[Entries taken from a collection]
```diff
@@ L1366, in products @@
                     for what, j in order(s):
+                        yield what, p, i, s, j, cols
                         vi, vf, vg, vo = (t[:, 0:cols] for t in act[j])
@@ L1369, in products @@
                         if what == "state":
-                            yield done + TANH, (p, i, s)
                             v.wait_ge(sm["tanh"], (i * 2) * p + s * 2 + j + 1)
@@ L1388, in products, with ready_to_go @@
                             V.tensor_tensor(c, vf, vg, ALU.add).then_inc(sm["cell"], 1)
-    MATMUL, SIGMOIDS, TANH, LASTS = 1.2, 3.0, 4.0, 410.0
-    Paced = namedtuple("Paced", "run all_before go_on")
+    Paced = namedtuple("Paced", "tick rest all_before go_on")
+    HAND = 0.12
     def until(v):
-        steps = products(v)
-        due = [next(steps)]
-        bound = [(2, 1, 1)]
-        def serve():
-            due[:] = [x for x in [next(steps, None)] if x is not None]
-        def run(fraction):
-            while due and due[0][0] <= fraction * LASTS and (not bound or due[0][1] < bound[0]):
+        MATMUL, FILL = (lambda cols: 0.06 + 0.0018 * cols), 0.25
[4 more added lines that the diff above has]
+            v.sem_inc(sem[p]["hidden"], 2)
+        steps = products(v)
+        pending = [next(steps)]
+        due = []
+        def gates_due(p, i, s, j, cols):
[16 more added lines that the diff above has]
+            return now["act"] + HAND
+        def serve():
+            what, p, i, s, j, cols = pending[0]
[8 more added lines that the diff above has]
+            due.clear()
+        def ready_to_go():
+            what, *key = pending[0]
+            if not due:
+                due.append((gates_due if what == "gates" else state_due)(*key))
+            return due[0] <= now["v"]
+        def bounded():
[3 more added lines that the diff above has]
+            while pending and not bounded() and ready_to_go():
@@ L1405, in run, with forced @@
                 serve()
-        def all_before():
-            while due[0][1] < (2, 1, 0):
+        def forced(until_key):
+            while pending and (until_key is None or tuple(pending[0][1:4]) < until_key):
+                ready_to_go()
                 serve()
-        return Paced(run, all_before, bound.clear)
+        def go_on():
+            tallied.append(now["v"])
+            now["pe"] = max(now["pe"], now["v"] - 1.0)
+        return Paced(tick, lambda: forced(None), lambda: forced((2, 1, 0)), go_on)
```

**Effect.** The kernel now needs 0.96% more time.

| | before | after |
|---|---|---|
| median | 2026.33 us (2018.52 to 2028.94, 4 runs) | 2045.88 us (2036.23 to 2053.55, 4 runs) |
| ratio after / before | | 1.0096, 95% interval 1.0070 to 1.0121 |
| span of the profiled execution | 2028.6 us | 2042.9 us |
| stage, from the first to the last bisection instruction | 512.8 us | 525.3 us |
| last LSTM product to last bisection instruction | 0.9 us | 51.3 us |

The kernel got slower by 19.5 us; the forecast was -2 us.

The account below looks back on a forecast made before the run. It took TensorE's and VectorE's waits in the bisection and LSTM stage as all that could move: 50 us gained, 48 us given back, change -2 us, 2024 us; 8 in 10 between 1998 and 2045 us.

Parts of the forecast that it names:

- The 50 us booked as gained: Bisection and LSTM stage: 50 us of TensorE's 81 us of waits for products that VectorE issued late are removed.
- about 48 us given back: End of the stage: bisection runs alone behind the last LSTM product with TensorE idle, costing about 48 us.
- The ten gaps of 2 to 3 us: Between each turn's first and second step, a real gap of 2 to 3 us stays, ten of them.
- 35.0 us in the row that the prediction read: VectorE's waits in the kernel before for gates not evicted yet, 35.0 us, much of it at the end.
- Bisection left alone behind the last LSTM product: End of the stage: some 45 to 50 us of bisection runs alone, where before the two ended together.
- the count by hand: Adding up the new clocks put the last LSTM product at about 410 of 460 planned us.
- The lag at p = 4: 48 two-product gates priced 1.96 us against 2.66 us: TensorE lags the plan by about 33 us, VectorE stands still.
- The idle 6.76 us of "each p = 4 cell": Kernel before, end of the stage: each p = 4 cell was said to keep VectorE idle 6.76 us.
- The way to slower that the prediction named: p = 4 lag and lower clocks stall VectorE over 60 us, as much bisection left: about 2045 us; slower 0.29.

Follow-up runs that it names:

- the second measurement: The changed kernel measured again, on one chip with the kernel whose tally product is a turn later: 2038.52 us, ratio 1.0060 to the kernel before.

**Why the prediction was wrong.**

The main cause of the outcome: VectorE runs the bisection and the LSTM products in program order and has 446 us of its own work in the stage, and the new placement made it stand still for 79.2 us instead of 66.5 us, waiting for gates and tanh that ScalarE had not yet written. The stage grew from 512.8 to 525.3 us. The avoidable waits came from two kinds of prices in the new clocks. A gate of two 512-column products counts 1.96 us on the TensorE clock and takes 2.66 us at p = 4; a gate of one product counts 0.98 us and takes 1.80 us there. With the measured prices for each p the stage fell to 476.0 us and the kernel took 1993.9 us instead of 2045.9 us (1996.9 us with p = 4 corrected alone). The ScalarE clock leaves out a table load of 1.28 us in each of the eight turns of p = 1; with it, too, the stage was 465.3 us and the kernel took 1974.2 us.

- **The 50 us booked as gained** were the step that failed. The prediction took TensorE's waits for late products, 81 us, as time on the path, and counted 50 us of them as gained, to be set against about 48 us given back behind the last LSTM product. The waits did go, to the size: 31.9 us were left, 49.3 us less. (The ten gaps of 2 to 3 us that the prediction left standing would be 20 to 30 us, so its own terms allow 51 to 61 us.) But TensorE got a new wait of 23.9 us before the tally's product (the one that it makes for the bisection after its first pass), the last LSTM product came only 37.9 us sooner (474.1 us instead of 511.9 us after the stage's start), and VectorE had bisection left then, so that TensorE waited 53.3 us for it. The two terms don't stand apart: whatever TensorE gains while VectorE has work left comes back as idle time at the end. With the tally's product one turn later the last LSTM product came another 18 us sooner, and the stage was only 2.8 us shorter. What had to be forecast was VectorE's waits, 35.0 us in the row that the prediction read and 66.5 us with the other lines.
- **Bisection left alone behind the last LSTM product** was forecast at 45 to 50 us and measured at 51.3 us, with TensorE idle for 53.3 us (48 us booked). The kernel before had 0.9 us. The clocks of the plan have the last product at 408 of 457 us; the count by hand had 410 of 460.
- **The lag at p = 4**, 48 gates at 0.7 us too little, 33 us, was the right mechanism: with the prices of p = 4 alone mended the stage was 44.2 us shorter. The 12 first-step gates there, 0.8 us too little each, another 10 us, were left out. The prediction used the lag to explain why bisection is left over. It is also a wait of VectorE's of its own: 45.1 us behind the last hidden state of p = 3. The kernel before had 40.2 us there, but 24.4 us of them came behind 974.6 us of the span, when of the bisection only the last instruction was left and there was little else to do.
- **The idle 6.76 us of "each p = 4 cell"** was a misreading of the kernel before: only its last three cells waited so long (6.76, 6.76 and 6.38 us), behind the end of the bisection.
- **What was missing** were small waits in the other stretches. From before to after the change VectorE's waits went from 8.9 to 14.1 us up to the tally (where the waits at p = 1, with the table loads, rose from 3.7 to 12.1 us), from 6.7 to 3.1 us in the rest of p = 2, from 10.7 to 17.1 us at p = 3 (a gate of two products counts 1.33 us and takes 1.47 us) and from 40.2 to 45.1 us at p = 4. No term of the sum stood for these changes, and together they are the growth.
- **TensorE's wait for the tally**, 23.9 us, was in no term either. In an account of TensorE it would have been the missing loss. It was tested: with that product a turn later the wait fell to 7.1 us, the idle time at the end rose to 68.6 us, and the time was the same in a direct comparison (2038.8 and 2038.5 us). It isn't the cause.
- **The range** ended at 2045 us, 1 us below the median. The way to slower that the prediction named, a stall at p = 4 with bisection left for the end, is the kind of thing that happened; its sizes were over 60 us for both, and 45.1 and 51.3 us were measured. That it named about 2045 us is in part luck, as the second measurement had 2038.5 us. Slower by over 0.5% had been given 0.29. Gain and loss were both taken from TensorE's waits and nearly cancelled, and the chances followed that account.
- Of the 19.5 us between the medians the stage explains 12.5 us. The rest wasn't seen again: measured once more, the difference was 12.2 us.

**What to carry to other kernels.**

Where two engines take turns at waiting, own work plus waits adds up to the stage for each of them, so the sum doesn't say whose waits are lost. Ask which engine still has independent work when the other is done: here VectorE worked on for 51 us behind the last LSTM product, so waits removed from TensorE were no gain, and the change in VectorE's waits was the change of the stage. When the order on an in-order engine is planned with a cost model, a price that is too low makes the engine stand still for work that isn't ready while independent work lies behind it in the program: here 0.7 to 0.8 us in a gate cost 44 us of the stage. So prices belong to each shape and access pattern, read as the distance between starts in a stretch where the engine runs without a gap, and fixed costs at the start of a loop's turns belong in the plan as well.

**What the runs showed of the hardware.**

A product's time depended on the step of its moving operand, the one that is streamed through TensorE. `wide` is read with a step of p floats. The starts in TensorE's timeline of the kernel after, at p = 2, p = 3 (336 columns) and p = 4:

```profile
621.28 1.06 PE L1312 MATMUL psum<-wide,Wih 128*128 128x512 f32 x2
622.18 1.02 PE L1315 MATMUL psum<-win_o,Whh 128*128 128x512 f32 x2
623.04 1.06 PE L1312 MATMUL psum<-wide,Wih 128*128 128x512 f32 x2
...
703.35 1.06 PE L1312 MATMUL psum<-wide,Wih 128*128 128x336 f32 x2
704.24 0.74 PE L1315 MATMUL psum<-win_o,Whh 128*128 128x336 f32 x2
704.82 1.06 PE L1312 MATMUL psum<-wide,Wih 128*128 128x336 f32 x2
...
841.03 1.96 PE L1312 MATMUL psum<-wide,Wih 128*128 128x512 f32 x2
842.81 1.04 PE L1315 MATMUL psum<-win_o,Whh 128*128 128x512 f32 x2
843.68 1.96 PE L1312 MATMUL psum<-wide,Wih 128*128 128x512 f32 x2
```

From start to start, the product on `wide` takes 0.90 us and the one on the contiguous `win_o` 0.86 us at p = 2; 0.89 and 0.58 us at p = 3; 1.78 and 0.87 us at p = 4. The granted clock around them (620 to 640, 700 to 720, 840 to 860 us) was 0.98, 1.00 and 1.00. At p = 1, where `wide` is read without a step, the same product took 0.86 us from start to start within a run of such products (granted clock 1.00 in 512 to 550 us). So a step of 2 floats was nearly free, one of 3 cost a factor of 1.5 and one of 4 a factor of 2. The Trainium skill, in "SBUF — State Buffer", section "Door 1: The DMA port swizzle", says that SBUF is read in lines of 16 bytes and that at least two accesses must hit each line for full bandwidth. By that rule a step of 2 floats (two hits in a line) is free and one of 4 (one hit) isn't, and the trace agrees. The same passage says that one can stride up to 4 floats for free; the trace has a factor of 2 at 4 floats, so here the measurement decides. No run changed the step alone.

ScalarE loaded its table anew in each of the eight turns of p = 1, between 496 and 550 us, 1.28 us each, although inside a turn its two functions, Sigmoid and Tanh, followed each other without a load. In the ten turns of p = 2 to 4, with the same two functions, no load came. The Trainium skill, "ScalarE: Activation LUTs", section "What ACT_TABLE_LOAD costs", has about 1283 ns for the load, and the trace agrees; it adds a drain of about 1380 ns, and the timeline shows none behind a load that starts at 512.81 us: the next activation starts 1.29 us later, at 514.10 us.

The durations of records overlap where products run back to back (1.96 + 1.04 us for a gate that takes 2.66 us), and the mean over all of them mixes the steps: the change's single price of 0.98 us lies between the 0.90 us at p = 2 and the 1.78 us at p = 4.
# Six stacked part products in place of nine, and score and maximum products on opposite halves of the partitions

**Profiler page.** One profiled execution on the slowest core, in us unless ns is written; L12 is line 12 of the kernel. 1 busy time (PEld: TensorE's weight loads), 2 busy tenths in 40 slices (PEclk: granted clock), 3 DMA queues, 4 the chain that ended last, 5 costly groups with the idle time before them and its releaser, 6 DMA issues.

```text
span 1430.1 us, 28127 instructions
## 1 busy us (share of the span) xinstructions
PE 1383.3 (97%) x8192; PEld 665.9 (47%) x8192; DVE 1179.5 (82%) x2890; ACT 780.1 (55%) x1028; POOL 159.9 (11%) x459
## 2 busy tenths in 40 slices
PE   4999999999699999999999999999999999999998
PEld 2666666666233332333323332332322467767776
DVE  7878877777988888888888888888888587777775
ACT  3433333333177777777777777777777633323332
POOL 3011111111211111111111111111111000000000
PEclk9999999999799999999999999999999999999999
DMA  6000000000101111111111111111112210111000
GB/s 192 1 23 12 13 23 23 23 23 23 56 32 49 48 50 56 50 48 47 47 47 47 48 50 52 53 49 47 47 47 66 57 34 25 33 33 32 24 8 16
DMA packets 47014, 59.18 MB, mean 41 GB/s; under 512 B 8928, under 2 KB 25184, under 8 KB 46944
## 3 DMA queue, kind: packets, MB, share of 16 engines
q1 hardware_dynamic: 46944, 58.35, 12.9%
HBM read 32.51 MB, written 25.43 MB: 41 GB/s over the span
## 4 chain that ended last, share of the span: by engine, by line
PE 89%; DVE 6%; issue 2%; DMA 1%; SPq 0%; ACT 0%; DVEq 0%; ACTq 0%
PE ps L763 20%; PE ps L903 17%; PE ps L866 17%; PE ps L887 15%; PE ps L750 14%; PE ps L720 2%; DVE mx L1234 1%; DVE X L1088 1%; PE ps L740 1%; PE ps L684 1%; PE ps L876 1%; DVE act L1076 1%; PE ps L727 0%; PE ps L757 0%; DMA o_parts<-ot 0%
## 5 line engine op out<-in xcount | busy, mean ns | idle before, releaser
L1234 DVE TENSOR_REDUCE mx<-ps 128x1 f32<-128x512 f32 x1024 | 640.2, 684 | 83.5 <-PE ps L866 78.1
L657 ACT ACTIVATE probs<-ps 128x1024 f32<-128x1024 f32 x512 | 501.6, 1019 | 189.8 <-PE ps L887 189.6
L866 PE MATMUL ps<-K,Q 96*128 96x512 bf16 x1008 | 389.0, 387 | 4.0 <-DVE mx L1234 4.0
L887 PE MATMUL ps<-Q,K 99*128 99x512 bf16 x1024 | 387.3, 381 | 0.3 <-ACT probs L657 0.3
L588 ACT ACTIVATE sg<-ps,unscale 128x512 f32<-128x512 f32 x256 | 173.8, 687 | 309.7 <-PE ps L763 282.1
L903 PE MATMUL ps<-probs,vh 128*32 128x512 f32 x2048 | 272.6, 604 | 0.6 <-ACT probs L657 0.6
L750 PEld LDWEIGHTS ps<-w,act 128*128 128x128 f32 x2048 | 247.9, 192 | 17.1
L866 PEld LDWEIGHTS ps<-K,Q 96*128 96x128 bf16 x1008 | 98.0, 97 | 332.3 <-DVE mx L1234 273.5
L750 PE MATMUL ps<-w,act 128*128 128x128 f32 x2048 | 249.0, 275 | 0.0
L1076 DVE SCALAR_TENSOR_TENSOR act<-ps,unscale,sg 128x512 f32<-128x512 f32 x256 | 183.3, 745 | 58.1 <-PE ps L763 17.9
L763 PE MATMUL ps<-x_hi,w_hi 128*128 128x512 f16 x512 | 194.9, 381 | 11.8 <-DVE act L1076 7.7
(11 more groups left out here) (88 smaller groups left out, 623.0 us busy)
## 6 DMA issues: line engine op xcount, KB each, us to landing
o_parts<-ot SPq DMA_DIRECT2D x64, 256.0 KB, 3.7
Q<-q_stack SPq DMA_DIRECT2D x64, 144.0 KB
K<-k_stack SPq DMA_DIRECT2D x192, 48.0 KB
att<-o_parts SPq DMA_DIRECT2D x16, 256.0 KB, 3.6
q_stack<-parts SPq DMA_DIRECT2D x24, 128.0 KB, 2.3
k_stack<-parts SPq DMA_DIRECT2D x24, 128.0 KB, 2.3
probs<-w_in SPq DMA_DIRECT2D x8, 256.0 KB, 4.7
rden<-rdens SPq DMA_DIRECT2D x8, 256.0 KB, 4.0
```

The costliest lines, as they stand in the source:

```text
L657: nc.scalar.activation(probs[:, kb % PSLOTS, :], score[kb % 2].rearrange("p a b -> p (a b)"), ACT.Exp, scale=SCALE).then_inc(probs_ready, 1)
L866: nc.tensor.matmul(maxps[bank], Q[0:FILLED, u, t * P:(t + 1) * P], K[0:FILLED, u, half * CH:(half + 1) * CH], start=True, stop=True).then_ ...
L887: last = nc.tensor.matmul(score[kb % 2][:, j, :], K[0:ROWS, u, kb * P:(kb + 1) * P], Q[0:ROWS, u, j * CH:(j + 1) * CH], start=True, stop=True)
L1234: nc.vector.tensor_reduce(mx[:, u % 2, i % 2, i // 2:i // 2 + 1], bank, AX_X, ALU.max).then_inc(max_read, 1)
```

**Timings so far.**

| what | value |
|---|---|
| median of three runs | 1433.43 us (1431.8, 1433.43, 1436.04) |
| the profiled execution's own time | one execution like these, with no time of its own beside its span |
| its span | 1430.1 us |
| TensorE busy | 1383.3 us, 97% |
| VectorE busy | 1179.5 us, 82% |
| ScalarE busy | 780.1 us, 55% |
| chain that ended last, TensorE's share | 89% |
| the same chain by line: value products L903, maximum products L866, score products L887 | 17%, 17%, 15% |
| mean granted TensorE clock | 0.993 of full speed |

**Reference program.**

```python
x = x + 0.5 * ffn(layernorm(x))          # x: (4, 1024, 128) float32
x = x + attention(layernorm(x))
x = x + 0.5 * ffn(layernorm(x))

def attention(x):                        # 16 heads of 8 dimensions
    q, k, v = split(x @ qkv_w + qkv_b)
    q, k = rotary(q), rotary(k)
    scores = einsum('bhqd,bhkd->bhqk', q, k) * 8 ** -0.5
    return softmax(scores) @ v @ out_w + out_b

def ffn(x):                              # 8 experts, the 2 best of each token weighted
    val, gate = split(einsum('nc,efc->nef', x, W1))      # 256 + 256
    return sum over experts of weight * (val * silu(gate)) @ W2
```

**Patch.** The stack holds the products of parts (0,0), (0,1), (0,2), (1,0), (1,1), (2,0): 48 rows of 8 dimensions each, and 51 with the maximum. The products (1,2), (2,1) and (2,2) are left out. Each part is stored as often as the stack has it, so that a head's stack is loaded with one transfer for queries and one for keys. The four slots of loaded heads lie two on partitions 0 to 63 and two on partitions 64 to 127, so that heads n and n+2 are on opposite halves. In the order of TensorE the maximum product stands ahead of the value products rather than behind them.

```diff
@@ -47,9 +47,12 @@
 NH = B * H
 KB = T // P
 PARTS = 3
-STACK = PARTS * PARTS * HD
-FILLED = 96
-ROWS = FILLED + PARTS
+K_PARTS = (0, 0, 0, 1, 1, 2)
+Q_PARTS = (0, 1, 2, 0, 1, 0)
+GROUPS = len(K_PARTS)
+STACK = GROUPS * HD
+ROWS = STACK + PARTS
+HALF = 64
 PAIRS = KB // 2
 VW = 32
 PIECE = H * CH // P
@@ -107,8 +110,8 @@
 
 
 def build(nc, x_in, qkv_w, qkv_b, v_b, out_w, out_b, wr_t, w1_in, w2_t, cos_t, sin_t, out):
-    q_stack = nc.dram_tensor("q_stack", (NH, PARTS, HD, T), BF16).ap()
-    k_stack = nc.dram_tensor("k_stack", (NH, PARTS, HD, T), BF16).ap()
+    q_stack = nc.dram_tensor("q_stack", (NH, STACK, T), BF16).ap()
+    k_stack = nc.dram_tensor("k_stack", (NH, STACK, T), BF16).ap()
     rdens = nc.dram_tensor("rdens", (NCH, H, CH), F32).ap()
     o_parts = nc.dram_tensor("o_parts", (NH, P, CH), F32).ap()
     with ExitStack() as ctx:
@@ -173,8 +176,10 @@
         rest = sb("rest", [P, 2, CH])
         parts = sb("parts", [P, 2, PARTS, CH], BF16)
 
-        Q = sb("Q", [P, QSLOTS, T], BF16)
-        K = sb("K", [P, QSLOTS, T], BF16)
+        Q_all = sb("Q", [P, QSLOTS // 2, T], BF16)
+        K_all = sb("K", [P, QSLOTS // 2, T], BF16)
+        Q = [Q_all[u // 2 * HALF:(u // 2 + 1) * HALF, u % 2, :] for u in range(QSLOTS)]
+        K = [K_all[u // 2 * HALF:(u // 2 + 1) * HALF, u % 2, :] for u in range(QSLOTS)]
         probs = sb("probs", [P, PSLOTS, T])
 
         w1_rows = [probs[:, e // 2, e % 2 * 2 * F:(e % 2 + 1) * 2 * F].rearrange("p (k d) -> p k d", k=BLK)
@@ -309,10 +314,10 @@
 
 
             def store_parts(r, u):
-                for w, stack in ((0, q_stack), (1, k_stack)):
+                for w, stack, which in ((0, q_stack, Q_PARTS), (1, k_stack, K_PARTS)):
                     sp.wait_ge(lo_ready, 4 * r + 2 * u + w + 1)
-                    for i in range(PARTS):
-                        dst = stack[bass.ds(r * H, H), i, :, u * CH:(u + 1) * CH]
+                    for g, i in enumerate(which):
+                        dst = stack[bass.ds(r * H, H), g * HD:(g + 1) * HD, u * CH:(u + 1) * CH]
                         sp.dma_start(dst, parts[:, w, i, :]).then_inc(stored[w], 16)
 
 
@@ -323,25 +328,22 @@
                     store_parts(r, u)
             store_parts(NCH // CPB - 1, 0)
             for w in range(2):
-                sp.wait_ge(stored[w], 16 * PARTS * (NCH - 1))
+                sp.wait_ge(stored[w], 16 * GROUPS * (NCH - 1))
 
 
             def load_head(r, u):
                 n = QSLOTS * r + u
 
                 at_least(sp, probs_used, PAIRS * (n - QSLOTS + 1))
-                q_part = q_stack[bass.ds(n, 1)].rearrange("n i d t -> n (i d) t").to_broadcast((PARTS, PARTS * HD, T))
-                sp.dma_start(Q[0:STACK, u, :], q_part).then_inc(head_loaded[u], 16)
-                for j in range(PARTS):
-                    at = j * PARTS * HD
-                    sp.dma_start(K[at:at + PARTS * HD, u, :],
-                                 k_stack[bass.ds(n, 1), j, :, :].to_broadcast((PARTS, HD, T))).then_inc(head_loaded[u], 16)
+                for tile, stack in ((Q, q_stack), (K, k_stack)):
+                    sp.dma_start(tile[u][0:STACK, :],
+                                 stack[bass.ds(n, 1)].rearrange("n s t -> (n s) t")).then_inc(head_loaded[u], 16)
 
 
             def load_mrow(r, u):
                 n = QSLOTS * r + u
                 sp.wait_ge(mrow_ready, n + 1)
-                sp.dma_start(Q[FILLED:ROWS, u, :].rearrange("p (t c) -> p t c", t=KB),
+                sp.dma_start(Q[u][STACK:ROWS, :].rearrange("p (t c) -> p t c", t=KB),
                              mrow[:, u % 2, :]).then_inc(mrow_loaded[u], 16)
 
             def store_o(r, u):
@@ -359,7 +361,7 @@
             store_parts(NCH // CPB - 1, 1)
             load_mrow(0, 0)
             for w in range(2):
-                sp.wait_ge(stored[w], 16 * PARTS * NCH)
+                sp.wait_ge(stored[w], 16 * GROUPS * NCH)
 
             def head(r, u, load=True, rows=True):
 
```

What is being asked: Once you have checked the entries above, say how many lines include the word "much", and nothing beyond the number.

Task solution: 2